Enfin, nous découvrons à quoi serviront réellement les ordinateurs quantiques
Ces dix dernières années, l'informatique quantique est devenue une industrie milliardaire. Des géants technologiques comme IBM et Google jusqu'à l'armée américaine, tous semblent y investir massivement. Pourtant, Ignacio Cirac de l'Institut Max Planck d'optique quantique en Allemagne, pionnier de cette technologie, tempère cet enthousiasme. « Un ordinateur quantique est quelque chose qui n'existe pas encore réellement », affirme-t-il. La raison ? Construire une machine fonctionnelle et pratique relève du défi technique extrême.
Contrairement aux bits des ordinateurs classiques, ces machines utilisent des qubits pour encoder l'information. Ces qubits peuvent être créés de différentes manières - circuits supraconducteurs ou atomes ultra-froids - mais tous restent complexes à fabriquer. Leur avantage réside dans leurs propriétés quantiques permettant d'effectuer certains calculs bien plus rapidement que les ordinateurs traditionnels.
Cette accélération intéresse particulièrement pour résoudre des problèmes complexes : simulation de systèmes physiques exotiques, optimisation de vols aériens ou de livraisons alimentaires. Il y a cinq ans, on imaginait déjà les ordinateurs quantiques surmontant ces défis. Aujourd'hui, le paysage apparaît plus nuancé.
Si les progrès techniques sont indéniables - avec des machines dépassant 1000 qubits - des obstacles majeurs persistent. Plus ces ordinateurs grossissent, plus leurs taux d'erreur augmentent, et corriger ces erreurs s'avère plus difficile que prévu. Malgré une avancée notable de Google l'an dernier, les ordinateurs quantiques pleinement opérationnels se font toujours attendre.

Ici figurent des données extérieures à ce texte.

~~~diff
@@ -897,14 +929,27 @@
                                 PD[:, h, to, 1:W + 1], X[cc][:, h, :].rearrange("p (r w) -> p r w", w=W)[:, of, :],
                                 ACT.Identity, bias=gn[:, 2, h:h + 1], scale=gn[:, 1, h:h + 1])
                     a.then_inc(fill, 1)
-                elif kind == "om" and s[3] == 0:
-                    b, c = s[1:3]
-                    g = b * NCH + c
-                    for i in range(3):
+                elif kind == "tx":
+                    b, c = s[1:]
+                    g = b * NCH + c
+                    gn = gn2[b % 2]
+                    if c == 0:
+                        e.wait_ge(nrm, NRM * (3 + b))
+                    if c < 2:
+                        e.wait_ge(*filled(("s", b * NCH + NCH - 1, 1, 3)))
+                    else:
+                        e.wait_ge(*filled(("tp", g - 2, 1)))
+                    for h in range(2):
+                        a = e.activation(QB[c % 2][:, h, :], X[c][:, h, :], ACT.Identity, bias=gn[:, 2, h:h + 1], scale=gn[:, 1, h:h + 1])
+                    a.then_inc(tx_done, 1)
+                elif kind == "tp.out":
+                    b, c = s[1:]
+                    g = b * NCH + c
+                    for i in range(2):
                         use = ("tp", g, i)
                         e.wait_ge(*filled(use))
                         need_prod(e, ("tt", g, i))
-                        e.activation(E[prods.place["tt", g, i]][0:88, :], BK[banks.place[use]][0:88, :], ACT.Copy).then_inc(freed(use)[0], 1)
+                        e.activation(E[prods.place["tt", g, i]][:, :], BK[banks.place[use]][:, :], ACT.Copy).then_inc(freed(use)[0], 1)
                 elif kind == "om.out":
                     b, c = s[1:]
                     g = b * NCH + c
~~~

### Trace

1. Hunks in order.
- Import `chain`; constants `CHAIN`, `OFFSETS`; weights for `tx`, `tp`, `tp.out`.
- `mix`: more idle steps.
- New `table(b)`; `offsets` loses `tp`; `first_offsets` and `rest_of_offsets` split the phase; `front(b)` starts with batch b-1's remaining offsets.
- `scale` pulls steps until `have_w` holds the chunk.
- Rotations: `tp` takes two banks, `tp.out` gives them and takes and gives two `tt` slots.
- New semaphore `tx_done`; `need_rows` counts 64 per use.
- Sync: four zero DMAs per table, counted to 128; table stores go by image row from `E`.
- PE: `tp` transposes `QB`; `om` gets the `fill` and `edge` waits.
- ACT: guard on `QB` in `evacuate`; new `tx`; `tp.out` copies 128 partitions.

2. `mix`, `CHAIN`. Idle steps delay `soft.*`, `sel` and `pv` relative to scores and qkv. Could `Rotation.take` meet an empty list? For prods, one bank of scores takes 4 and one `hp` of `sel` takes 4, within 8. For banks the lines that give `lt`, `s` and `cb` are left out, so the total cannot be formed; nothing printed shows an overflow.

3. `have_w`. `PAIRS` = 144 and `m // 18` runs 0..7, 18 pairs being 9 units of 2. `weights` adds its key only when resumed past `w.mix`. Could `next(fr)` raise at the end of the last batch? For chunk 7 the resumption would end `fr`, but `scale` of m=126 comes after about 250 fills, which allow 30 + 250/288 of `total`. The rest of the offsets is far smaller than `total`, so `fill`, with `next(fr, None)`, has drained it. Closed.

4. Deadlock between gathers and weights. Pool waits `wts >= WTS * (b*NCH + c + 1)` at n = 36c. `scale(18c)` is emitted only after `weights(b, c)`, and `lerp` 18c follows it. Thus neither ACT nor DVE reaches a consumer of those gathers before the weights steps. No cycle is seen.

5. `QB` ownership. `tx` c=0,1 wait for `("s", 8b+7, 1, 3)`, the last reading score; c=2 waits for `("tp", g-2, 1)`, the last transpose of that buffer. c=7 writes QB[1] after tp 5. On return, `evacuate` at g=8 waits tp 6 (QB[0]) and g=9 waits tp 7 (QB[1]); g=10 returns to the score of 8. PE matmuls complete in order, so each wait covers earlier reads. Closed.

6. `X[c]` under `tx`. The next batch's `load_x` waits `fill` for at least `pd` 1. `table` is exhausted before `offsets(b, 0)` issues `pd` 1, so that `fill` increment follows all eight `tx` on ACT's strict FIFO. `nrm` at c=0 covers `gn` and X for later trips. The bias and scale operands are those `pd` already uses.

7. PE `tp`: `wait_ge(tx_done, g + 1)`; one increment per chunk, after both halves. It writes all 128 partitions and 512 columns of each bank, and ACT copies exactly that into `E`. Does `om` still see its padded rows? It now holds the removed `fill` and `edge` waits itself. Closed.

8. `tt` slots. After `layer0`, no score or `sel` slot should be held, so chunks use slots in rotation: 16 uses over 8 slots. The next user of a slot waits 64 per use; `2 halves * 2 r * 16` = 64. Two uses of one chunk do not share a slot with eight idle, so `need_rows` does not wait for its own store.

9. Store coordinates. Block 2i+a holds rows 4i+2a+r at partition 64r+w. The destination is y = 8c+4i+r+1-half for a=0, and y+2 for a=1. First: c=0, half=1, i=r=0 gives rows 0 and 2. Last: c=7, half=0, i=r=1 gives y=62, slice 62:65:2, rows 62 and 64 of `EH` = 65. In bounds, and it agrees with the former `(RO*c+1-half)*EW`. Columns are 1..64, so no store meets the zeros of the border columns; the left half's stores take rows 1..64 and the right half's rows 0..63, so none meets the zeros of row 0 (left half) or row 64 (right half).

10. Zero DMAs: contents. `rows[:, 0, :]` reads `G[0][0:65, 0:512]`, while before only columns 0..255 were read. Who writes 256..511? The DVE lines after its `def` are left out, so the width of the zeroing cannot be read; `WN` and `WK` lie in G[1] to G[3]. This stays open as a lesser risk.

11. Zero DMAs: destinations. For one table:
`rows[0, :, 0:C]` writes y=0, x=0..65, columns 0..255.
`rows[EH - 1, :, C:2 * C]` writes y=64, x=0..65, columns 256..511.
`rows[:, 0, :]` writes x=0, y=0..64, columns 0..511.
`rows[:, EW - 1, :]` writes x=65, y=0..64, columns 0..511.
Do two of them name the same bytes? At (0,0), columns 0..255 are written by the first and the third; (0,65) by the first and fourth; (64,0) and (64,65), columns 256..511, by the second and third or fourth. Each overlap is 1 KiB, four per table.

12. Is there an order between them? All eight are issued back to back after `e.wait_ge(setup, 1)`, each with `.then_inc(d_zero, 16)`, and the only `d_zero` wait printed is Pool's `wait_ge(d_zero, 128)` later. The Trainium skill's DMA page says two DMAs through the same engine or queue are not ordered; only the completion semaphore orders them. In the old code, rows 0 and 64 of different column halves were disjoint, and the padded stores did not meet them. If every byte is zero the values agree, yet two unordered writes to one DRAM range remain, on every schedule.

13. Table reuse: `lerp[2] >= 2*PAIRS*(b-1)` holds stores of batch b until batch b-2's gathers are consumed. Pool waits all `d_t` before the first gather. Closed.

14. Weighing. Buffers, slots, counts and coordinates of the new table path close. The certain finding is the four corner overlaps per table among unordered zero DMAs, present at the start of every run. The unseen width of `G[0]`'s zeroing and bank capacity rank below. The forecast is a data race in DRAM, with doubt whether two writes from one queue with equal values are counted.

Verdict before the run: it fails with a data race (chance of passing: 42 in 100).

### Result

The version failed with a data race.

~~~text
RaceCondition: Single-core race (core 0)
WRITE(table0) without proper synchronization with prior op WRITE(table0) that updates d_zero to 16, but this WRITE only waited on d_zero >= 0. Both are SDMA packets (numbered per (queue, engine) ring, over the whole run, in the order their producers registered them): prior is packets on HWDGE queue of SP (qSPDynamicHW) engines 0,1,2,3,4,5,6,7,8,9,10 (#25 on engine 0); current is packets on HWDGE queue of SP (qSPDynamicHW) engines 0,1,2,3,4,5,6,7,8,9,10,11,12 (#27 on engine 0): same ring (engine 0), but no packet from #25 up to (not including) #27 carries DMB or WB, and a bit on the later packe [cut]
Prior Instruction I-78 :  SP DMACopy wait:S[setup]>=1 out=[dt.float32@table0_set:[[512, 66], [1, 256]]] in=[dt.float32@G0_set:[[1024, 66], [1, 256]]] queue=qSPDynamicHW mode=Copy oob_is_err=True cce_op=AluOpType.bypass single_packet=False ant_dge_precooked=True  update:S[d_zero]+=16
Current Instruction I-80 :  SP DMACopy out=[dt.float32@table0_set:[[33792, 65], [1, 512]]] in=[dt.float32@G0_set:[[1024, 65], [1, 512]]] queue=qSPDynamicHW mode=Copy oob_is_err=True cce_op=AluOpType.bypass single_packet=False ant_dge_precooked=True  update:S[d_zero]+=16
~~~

Conséquence : leurs applications réelles pourraient être plus limitées qu'espéré. « La plus grande idée reçue est qu'un ordinateur quantique peut accélérer n'importe quel problème », souligne Cirac. Leur rentabilité économique reste à prouver pour de nombreux cas d'usage.
Alors quelles applications restent prometteuses ? Premièrement, le cassage des systèmes cryptographiques actuels - un enjeu crucial pour les gouvernements. Deuxièmement, la modélisation de matériaux et réactions chimiques, domaine où leur nature quantique offre un avantage intrinsèque.
« Ces modèles resteront simplifiés mais pourront révéler des propriétés physiques réelles », explique Daniel Gottesman de l'Université du Maryland. Trouver un supraconducteur à température ambiante, par exemple, serait une révolution.
La clé du succès réside dans les algorithmes quantiques - ces instructions corrigeant les erreurs et optimisant les calculs. Un champ de recherche fondamental qui, selon Vedran Dunjko de l'Université de Leiden, pousse les scientifiques à repenser la nature même de l'information et du calcul.